The future is multi-modal
Google announced its in-house Large-Language-Model, Gemini, a direct competitor to OpenAI’s GPT models. A pretty mandatory thing to do by Google, more than one year later to the release of ChatGPT. Which unfortunately makes their announcement prone to over-promises right from the start.
In its release report, Google makes a head-to-head comparison between Gemini and GPT, bench-marking them on various datasets. While Gemini slightly edges out GPT, the differences are mostly to the degree of several percentages. It’s worth noting that some of these benchmarks have themselves a certain margin of error, so small performance gains might be relatively irrelevant in this context.
But let’s shift focus. I’d argue that the direct comparison is not the most interesting thing to analyze, as is the “recipe” for training the model. This is what offers a glimpse into the trends and directions in the field of AI in general, and how future models will look like, however good or bad are the present ones. And one thing is for sure: the future is multi-modal, meaning that the same model not only handles text, but also images and audio.
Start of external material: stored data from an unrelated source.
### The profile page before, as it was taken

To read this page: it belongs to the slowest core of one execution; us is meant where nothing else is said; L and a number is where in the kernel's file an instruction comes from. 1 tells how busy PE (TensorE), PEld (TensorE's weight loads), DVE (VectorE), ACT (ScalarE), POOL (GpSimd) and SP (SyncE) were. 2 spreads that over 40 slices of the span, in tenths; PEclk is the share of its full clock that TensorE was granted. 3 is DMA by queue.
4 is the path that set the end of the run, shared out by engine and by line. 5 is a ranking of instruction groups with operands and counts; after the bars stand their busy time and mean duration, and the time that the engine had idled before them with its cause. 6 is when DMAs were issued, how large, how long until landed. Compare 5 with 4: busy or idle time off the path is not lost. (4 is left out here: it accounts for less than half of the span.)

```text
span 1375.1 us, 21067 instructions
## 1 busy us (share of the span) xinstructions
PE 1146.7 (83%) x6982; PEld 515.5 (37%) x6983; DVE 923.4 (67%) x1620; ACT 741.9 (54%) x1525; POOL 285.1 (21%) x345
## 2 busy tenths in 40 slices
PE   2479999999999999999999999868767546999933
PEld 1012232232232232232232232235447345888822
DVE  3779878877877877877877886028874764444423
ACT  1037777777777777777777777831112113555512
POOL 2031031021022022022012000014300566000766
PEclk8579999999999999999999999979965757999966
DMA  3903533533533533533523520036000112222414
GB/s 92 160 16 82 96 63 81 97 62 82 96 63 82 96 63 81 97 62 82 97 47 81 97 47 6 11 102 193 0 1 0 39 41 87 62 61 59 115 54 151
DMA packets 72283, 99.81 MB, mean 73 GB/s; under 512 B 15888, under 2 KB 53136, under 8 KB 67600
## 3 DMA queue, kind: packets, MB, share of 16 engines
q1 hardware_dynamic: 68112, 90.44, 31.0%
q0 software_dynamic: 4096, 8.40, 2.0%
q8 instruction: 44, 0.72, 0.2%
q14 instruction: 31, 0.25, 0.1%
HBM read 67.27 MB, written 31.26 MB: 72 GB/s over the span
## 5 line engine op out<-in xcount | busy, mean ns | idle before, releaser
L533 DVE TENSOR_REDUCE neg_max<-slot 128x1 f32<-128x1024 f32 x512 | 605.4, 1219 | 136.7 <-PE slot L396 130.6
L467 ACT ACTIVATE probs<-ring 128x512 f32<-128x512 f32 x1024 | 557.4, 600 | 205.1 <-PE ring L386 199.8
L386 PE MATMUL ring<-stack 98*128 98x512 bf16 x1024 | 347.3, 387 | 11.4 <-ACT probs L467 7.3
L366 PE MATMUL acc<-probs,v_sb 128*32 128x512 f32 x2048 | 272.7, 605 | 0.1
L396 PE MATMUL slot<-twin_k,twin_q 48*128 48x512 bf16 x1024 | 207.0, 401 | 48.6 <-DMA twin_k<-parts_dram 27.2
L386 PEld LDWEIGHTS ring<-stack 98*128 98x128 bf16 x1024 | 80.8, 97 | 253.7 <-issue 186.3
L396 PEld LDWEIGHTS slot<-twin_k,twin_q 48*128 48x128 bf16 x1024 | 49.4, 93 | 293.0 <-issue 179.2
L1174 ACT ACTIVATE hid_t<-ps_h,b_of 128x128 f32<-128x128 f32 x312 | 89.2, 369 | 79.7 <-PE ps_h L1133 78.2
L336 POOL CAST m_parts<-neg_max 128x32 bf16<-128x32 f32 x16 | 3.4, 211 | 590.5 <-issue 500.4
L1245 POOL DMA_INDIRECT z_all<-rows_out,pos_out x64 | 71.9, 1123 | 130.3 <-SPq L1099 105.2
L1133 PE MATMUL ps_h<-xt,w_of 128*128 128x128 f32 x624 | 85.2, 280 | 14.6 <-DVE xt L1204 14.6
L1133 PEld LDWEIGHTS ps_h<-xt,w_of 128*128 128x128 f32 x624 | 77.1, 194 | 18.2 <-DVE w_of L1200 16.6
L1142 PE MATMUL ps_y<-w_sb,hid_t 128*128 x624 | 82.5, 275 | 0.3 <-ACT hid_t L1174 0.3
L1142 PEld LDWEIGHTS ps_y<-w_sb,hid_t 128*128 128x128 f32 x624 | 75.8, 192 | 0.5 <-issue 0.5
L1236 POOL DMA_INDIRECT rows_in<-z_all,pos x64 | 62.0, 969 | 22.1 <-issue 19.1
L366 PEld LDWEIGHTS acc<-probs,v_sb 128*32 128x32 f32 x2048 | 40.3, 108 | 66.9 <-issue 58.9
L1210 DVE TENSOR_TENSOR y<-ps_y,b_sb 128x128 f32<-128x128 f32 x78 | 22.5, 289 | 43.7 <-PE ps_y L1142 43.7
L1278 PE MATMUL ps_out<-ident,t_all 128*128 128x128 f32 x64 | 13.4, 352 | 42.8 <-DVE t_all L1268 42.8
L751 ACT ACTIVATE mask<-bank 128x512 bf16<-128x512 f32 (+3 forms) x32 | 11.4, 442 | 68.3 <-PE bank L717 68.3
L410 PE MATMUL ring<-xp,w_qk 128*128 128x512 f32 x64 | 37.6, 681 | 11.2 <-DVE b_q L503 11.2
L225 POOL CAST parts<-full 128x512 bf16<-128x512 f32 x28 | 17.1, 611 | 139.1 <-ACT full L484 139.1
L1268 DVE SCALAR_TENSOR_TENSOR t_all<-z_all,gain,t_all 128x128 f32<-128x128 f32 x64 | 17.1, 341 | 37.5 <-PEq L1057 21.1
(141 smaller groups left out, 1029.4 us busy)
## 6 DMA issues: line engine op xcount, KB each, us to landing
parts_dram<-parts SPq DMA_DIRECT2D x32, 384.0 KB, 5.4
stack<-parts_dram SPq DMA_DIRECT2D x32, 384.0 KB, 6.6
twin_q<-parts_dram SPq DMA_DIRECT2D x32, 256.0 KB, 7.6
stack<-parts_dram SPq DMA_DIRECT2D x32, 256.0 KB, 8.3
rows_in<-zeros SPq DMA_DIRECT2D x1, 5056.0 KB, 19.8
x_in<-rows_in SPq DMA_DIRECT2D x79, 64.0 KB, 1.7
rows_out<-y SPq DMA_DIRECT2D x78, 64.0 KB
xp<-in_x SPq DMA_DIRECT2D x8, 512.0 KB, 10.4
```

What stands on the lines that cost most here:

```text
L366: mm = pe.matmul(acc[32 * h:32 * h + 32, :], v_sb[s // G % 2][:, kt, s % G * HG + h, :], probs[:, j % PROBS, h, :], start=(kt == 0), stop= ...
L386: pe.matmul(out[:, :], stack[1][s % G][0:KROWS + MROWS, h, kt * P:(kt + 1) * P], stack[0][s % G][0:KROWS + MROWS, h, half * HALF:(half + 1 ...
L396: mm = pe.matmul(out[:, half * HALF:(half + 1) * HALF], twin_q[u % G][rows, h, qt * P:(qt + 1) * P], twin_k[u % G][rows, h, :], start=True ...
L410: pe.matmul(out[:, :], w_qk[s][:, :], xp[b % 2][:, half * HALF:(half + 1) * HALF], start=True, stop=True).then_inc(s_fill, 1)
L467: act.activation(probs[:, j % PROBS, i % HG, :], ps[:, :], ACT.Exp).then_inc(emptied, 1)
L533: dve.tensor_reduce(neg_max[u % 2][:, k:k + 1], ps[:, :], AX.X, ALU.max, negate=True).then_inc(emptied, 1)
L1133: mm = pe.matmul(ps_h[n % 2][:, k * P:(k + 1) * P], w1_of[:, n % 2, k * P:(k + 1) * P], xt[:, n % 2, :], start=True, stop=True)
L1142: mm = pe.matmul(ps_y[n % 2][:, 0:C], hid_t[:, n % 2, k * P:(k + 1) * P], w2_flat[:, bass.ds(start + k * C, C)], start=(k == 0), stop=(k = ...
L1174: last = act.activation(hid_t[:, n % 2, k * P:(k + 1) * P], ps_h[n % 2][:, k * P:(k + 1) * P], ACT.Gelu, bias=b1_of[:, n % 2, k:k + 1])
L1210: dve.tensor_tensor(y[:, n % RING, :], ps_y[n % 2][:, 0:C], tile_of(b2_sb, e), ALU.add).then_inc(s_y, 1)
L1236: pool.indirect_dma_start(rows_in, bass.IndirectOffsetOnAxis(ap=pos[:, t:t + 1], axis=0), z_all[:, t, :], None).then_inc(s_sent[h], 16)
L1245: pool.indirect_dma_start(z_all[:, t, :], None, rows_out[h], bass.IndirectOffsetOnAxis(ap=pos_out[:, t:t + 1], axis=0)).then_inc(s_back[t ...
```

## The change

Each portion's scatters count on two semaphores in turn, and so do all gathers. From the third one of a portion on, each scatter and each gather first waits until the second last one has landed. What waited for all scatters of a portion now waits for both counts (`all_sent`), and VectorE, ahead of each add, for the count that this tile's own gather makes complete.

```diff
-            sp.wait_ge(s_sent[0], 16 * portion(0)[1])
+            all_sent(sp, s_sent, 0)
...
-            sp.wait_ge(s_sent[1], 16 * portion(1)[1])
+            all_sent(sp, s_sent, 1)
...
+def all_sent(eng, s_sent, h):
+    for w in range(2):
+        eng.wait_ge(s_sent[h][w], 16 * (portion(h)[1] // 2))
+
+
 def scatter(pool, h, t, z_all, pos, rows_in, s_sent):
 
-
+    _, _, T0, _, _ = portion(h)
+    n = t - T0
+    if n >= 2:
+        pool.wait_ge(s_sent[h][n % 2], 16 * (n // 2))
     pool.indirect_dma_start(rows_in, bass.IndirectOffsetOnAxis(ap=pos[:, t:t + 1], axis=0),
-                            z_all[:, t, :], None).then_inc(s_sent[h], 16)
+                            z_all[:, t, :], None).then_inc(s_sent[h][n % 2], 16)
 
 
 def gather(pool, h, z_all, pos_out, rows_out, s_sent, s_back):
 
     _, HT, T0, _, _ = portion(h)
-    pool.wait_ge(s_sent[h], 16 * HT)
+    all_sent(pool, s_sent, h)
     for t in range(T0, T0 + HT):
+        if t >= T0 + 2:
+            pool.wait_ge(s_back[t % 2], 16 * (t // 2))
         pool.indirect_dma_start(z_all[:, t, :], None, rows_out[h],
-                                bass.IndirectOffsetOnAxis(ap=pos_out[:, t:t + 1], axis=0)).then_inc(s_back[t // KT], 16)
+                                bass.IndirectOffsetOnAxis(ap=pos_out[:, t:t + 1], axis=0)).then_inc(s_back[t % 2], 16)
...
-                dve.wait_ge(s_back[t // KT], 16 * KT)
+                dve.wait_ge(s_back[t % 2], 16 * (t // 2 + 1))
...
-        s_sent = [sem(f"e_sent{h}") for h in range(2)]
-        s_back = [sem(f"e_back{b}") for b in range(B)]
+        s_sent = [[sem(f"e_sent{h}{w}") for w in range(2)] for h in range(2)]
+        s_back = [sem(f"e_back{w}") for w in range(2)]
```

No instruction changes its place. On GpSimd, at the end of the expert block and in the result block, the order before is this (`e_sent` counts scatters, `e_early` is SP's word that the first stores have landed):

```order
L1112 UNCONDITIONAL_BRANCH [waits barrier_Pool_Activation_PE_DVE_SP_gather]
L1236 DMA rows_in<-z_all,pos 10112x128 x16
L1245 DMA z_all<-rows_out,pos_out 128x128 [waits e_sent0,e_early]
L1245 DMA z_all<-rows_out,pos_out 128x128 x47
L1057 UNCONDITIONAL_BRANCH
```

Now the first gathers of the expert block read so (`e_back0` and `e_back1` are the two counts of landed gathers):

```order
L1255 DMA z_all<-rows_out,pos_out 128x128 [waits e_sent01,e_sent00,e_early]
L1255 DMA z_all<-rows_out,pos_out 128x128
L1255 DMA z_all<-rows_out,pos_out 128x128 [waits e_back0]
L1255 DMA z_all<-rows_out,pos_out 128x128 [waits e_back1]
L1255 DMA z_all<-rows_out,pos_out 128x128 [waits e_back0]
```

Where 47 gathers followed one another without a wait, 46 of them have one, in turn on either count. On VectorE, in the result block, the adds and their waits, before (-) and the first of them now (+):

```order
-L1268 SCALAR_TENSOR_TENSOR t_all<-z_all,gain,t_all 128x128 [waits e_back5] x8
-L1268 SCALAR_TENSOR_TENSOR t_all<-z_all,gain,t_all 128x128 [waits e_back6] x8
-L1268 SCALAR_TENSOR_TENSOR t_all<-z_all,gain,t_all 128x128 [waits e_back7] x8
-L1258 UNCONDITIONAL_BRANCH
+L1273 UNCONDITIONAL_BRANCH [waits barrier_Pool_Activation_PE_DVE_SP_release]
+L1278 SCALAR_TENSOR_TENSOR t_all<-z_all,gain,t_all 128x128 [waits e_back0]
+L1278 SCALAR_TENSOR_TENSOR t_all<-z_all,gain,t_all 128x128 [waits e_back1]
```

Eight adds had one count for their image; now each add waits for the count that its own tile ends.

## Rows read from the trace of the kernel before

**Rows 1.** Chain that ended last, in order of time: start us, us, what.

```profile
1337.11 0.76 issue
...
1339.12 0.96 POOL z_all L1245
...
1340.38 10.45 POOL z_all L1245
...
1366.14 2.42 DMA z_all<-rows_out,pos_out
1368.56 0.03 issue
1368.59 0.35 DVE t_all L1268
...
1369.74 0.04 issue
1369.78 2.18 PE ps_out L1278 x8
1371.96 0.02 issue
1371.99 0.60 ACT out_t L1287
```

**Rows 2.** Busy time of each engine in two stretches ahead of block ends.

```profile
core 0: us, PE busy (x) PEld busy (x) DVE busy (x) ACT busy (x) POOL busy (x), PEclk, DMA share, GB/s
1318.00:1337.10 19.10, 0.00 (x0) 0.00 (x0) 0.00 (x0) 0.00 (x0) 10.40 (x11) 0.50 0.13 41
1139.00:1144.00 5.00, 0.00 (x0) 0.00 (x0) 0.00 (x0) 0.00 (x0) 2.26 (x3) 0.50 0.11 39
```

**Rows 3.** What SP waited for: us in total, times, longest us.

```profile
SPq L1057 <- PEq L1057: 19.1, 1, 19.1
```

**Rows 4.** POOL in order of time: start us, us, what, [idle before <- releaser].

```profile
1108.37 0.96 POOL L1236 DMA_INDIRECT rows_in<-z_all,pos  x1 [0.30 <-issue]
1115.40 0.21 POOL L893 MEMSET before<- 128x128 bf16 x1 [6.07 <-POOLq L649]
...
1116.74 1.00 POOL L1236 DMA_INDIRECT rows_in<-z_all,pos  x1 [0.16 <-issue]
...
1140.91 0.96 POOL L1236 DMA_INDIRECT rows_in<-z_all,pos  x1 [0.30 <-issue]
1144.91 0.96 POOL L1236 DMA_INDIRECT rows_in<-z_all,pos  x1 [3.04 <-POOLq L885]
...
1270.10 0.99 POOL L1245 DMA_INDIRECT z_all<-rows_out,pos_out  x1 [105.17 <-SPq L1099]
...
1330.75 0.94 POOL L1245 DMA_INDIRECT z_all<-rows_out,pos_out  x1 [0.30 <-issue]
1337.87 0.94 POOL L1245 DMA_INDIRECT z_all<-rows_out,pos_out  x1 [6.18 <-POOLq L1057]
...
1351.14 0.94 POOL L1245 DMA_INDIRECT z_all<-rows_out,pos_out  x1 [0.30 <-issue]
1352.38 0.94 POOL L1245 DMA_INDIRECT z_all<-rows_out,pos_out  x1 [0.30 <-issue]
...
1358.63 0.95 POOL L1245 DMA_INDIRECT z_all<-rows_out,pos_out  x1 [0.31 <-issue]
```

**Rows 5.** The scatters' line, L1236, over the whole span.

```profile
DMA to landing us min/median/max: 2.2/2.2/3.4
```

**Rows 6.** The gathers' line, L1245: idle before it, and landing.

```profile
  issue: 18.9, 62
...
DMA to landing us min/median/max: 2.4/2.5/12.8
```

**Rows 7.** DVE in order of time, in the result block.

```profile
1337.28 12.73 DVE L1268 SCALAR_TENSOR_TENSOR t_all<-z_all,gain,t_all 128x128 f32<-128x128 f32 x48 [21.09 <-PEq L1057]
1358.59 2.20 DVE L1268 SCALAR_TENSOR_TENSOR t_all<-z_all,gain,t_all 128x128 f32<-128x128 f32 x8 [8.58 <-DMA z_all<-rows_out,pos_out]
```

Gemini is described as “anything-to-anything”. The presentation argues that the development focused from the start on a shared representation for multiple types of input. This is important, because while GPT 4 also supports images, we do not know for sure how organic are they represented among the text input. And this “organic”, homogeneous blend of information is precisely where the next great advancement in AI stands. Allow me to explain.
When dealing with multiple types of input, a very interesting phenomenon happens during the training of such a model: the performance on text improves because of the image data, and vice versa. This is called transfer learning and in a way, mirrors how human learning works, because knowledge is no longer constrained by one particular medium.
This is why I find the performance comparison almost irrelevant (Also because I own neither Google, nor OpenAI stocks). Right now, I think the most remarkable feature of Gemini is it being multi-modal. Because the same principles of transfer learning are not only applied to a shared space for text and images, but for audio, too. Voice is not merely transcribed into text, but processed as it is directly, allowing for differences in the tone of voice and accents. Add also the immense “vocabulary” of sounds, from birds singing to musical instruments.
This is why the future is multi-modal. Because you need a thousand words to describe an image, and who-knows-how many to describe a sound. Projecting all the knowledge into mere words is a constraint, however many we assign for each entry. The way forward is the shared, homogeneous expression of all of them processed directly.